Rank with ties

Suppose I have a vector containing the following integers: [1 1 1 2 3 5 5 9]

Now I wish to create a vector that ranks the integers in the following way:

rank = [1 1 1 2 3 4 4 5]

The rank essentially answers the question for each integer “number of unique integers larger + 1” but implementing that is causing some problems.
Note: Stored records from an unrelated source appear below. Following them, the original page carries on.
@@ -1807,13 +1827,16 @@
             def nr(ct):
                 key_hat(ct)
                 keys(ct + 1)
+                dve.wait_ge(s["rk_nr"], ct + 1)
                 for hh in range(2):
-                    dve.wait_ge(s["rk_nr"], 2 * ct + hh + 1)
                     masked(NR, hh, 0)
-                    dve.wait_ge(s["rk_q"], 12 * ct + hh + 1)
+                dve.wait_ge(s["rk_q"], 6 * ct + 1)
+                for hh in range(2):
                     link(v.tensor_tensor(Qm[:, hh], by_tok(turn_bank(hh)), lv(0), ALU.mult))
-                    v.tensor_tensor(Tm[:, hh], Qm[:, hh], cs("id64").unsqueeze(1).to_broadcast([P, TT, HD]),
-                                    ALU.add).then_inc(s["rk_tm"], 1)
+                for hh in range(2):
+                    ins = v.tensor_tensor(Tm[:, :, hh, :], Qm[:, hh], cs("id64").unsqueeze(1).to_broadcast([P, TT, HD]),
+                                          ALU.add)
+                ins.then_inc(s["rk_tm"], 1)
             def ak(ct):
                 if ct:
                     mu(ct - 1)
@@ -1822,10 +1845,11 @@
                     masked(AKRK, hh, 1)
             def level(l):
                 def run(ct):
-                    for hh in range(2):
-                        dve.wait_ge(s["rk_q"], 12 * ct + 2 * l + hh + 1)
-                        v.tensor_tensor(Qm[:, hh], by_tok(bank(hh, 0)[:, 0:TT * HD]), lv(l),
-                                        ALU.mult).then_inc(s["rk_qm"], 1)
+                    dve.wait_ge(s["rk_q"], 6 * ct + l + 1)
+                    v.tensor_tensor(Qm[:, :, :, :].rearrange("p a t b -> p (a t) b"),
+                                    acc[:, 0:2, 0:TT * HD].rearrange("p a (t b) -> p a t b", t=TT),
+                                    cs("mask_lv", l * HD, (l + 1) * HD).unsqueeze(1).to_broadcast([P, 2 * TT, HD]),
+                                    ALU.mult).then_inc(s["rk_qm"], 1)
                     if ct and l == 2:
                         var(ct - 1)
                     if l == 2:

Maybe there is a function already?

This is my attempt, but how do I broadcast it to the vector at once?

length(unique(A[A .< A[8]])) + 1

See

function sampleRanks: GitHub - oheil/NormalizeQuantiles.jl: NormalizeQuantiles.jl implements quantile normalization

An elementary way would be

x = [1,1,1,2,3,5,5,9]
xu = unique(x)
ranks = [ count( xu .< z ) + 1 for z in x ]

(Of course, @oheil’s package does more than that, i.e. it also takes care of edge cases and supports matrix inputs etc.)

Thats why it’s typically slower…

StatsBase.denserank seems to be exactly what you need.

3 Likes

@SteffenPL’s function (and any implementation based on count) will have worst-case O(n^2) complexity (when all the entries of x are different).

But by sorting x out the outset, it is possible to do this in O(n \log n)-time using something like this:

function denserank(x::Vector)
    p = sortperm(x)             # to recover sort later
    permute!(x, p)
    res = ones(Int, length(x))
    currentrank = 1
    for i in 2:length(x)
        if x[i-1] < x[i]
            currentrank += 1
        end
        res[i] = currentrank
    end
    invpermute!(res, p)
end
julia> x = [1, 6, 3, 3, 7, 1, 1]; denserank(x)
7-element Vector{Int64}:
 1
 3
 2
 2
 4
 1
 1

This is the approach used by StatsBase.denserank, albeit as the source code here reveals, there are a few layers of abstraction in between so it can support more than just Vector input.

In summary, you should either use StatsBase.denserank, or if you roll your own function, base it on a sort algorithm instead of than count.

1 Like